Her argument was her player shouldn’t have been whistled for stopping the ball with her elbow. Alllllrighty then.

Later in the game we had a goal kick and I elected to have someone other than the goalie, my daughter, take the kick. “You can’t do that!” the coach screams. “It’s a goalie kick.”

Except it’s not a “goalie kick.” It’s a “goal kick” and anyone can take one. It’s even in the rules, somewhere or another. (I suggested she Google them after the game.)

This is my ninth season as a soccer coach for the YMCA. I give all the credit in the world to someone willing to volunteer their time to coach a group of kids, most strangers, and try to enrich their lives.

But getting a T-shirt that says “YMCA Coach” doesn’t really make you a soccer coach - not if you don’t know the rules.

Likewise, getting a real estate license doesn’t really make you a real estate professional - you’re not if you don’t know the rules. And the rules involve more than calculating what your commission will be based on the co-broke in the MLS.

The rules involve knowing the contract - not just knowing of it, but knowing the contract backward and forward to the point that your client won’t be disadvantaged when you run into an agent who really does know the contract.

The rules involve knowing the local MLS rules. There was a long debate in my office on Thursday about the best way of avoiding short sales in the local MLS (at the instruction of a buyer, of course.) One agent suggested a search for listings without “short sale” in the agent remarks.
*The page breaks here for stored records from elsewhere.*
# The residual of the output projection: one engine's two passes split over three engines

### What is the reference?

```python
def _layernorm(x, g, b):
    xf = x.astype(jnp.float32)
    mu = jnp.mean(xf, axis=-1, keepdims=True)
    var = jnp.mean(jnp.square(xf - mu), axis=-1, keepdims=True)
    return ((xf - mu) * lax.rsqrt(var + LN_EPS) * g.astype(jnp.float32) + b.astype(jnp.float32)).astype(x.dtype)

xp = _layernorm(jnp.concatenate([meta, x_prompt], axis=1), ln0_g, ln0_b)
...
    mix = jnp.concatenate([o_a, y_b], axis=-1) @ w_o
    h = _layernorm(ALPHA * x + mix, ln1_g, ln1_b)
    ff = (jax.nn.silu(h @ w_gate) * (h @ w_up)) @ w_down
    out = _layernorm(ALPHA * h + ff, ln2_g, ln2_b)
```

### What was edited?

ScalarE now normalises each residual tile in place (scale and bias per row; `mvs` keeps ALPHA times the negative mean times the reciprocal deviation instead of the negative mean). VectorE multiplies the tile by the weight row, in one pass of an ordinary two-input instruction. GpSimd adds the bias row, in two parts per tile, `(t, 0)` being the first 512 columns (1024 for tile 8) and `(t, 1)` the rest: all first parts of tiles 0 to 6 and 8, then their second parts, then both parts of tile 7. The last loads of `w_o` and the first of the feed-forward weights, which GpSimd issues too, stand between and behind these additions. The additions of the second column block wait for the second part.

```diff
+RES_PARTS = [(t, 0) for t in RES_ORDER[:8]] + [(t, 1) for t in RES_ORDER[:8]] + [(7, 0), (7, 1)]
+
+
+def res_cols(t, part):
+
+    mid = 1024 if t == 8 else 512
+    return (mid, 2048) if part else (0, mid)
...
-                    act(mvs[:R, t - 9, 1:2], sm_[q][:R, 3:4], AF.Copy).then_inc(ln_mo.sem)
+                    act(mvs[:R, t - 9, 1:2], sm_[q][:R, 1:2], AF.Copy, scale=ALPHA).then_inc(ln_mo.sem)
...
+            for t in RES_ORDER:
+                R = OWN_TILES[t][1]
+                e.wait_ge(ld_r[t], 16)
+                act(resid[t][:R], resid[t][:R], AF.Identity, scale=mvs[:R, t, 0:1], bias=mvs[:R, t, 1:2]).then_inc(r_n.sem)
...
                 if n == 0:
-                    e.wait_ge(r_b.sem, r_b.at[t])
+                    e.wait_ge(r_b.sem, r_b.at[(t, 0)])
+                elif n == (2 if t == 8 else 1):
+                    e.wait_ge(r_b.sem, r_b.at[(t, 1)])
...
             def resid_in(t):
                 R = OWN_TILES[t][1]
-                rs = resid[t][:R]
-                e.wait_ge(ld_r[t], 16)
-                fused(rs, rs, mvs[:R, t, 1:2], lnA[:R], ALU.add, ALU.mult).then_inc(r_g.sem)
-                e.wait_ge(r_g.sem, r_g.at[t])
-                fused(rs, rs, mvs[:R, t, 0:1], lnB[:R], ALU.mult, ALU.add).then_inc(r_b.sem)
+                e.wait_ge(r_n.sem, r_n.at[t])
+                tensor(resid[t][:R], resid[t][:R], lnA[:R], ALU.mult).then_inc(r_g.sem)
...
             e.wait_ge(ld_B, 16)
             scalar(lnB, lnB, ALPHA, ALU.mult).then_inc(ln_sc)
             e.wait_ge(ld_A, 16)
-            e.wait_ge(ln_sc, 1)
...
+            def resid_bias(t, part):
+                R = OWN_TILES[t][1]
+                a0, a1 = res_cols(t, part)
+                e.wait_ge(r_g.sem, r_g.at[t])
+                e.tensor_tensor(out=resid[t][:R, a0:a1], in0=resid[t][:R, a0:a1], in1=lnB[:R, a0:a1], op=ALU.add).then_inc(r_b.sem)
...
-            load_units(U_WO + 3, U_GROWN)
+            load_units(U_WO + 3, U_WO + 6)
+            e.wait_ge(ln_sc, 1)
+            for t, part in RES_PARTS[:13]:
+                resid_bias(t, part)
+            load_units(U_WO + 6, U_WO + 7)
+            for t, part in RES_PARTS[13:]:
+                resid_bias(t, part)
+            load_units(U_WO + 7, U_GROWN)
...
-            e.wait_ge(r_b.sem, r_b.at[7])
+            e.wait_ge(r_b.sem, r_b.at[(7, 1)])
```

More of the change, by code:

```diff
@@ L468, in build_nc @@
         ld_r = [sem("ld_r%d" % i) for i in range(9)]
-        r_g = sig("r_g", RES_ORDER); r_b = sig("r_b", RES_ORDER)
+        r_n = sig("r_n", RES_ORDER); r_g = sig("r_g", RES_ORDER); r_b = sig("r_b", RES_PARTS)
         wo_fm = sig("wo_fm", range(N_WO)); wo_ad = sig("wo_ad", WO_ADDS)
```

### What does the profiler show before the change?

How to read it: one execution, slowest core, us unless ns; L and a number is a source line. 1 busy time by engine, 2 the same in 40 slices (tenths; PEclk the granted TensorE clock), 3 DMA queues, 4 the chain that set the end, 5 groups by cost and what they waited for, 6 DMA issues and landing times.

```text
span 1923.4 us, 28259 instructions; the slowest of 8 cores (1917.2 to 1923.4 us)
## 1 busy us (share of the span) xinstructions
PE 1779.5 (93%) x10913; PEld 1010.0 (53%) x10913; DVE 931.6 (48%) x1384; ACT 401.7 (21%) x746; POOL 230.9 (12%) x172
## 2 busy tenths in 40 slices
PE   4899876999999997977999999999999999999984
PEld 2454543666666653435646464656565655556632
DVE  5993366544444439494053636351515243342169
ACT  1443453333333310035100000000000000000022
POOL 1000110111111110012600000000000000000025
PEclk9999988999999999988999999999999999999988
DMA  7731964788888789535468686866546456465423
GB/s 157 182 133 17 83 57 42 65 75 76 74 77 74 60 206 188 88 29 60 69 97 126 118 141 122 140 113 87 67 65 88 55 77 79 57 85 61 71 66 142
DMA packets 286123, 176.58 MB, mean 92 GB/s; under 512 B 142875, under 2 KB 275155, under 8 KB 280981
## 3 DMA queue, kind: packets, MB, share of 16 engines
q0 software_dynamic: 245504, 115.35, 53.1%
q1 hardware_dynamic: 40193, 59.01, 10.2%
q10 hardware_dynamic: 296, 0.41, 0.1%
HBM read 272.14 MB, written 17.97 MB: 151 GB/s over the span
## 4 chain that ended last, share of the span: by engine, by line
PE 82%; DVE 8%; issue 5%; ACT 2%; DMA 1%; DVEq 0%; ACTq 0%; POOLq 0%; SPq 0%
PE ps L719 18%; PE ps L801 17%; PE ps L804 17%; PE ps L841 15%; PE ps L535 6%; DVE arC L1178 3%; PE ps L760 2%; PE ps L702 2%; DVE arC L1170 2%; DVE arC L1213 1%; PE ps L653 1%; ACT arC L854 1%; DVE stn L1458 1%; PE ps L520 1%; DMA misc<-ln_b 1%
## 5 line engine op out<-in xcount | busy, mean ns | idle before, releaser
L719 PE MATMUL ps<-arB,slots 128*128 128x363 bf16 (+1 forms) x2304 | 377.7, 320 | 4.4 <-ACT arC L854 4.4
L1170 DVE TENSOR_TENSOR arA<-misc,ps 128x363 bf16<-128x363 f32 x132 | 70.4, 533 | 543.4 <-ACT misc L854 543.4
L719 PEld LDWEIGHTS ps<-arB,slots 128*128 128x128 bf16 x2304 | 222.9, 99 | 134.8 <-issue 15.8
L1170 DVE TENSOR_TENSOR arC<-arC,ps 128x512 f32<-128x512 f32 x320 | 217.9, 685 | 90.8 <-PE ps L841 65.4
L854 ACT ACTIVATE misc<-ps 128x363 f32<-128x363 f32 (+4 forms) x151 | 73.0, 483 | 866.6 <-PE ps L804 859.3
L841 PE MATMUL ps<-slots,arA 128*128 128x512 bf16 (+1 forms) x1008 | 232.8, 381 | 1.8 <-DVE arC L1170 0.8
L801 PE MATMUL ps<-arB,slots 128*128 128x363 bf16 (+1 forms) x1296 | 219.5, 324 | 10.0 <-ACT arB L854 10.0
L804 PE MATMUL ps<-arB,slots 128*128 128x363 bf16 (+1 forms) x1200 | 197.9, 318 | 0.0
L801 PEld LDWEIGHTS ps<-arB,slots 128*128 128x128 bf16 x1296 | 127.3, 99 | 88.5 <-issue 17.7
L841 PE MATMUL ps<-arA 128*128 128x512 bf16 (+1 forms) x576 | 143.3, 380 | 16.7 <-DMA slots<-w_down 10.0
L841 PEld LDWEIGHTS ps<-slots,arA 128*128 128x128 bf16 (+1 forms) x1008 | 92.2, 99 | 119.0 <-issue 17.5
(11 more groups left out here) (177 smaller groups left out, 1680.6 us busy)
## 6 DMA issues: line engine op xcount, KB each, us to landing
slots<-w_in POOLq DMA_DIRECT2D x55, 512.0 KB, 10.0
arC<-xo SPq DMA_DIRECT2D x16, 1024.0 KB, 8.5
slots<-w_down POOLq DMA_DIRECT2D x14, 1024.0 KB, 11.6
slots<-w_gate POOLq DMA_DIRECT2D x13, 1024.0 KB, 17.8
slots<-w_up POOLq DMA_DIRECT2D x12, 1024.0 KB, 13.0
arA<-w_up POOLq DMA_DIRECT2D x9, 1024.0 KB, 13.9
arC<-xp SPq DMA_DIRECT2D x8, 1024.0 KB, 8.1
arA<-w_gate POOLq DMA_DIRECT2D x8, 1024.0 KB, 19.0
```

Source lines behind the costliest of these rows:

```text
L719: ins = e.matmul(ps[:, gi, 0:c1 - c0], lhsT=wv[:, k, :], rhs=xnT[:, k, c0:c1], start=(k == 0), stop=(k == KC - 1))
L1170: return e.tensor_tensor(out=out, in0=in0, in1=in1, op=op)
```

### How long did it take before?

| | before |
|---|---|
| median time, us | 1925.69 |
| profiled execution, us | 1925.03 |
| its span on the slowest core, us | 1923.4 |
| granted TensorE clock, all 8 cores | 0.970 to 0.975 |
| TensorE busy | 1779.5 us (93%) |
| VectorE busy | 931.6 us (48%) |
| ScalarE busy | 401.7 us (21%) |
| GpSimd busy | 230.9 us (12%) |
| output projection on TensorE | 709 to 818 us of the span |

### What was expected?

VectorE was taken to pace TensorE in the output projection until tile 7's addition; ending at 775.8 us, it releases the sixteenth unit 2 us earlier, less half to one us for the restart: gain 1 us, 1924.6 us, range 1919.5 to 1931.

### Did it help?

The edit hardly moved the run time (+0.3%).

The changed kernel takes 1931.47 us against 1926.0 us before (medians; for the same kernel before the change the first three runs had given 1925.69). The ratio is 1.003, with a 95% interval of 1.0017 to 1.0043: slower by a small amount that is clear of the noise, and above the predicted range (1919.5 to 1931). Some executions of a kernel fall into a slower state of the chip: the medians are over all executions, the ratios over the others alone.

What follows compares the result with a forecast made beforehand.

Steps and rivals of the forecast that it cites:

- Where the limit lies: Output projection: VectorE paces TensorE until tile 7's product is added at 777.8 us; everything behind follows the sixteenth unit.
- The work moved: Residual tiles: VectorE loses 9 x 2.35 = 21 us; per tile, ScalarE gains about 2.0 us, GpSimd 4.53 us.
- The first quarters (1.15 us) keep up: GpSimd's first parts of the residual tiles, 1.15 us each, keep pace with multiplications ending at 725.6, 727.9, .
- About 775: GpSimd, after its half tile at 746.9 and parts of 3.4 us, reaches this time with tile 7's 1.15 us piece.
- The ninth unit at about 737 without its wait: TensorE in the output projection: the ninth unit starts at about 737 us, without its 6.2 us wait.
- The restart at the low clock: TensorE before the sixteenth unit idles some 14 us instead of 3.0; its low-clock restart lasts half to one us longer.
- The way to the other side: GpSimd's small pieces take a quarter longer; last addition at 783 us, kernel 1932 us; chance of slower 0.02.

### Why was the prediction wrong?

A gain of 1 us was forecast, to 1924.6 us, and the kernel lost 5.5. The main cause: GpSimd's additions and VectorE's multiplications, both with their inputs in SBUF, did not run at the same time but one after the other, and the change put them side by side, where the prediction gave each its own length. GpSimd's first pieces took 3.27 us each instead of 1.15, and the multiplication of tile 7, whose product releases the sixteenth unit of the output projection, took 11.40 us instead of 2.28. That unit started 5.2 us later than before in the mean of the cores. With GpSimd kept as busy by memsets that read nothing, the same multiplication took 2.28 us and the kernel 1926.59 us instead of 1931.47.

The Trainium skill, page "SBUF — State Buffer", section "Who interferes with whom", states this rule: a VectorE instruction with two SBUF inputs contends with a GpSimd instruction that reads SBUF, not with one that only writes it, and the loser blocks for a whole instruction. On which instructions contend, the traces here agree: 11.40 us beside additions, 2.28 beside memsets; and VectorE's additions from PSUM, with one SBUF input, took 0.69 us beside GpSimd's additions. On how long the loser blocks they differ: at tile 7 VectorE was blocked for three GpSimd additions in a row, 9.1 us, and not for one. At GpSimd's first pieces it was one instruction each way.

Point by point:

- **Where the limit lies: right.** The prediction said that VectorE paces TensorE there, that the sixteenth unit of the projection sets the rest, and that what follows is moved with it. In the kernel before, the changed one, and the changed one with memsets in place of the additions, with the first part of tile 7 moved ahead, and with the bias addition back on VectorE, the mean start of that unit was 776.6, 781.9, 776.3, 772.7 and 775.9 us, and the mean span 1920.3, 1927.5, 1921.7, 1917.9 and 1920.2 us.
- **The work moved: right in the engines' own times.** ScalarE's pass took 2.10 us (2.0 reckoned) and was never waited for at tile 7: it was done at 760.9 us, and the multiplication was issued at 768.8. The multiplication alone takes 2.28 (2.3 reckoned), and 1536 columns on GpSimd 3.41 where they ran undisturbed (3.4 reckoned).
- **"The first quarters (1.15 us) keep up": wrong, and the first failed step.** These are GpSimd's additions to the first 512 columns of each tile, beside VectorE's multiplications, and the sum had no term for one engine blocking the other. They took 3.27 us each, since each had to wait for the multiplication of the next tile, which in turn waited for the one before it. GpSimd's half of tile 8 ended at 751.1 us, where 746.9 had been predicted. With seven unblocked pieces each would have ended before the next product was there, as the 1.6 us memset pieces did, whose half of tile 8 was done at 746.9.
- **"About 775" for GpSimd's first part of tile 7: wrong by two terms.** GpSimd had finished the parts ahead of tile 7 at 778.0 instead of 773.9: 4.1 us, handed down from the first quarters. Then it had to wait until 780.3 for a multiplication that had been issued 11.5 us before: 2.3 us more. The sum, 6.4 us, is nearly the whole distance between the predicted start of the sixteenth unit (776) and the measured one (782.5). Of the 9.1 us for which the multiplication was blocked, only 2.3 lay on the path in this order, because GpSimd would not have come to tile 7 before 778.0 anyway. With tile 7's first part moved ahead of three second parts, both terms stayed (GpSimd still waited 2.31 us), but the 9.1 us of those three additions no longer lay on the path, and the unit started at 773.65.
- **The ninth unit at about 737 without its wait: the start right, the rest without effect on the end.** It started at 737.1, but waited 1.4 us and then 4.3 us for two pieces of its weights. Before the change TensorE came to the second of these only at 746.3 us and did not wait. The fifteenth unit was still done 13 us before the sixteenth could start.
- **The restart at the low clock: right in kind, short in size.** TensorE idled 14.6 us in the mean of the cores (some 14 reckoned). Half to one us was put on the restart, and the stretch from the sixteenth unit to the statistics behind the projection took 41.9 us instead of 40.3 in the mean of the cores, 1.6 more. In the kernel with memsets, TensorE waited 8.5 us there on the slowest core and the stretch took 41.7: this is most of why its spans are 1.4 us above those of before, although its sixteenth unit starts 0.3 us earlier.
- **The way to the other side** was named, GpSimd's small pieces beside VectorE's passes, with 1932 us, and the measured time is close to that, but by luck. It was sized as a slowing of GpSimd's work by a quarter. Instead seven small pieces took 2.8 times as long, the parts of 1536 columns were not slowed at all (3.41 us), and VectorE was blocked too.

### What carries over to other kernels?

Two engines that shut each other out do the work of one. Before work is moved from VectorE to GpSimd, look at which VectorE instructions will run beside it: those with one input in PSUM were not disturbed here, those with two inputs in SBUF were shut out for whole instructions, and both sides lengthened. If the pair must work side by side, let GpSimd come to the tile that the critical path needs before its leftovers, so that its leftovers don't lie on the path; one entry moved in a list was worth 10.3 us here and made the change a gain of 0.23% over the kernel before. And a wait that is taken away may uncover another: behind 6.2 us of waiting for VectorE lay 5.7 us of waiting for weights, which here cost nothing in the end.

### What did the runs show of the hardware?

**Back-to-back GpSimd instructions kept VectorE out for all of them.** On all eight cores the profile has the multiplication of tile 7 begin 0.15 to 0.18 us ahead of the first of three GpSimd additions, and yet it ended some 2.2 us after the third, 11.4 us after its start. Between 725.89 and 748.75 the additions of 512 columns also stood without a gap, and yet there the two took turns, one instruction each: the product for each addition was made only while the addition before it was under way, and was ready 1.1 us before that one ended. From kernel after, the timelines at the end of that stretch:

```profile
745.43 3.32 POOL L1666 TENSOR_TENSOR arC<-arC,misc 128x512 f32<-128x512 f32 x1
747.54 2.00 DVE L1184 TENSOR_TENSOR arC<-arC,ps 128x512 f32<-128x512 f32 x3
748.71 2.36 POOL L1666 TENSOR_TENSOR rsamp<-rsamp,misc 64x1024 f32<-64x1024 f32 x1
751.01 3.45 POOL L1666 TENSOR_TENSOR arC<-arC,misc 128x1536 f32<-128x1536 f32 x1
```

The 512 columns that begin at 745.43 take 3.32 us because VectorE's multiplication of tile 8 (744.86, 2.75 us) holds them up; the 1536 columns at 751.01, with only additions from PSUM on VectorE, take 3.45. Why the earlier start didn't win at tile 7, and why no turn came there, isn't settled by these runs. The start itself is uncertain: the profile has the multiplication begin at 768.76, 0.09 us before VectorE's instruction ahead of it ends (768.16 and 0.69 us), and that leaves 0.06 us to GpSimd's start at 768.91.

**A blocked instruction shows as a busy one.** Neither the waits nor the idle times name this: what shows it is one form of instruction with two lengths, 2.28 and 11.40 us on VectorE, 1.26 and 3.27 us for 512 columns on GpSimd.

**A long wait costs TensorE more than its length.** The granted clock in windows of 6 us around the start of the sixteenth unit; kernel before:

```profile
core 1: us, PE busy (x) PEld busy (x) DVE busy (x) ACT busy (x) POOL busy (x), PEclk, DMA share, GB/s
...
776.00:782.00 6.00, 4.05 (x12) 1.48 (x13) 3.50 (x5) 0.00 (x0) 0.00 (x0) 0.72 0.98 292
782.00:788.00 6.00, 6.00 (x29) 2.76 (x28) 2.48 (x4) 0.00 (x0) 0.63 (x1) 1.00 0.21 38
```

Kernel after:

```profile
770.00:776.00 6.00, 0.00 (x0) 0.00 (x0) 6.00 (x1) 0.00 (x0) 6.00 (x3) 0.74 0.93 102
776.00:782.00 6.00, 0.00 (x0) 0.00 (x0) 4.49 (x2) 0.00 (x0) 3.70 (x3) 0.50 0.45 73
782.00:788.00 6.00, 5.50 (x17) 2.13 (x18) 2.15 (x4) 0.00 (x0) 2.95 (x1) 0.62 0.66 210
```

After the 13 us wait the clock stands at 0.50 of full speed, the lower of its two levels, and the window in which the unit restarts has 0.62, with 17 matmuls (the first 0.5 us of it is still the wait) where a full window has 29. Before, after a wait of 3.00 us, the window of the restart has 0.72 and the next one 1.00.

Which is fine, except agents aren’t required to use the words short sale anywhere in the listing.

Agents are required to mark the “Lender/Corp Approval Required” field. Not that all do. In 90 listings last week I found two dozen violations.

(Another agent argued that you may lose REOs - bank owned homes - if you exclude the Lender/Corp Approval Required field because some listings agents mark that field for these properties as well. Those agents are doing their client a disservice since there’s a separate field for Lender Owned Properties.)

None of us come out of real estate school knowing all there is to know. For all of us, there is a constant educational curve. Assuming, that is, we choose to pay attention to such things.

For many, a license is enough and the rules of the road aren’t too important, at least until they are. Just like not knowing that there’s no such thing as a “goalie kick” isn’t all that important until it becomes so.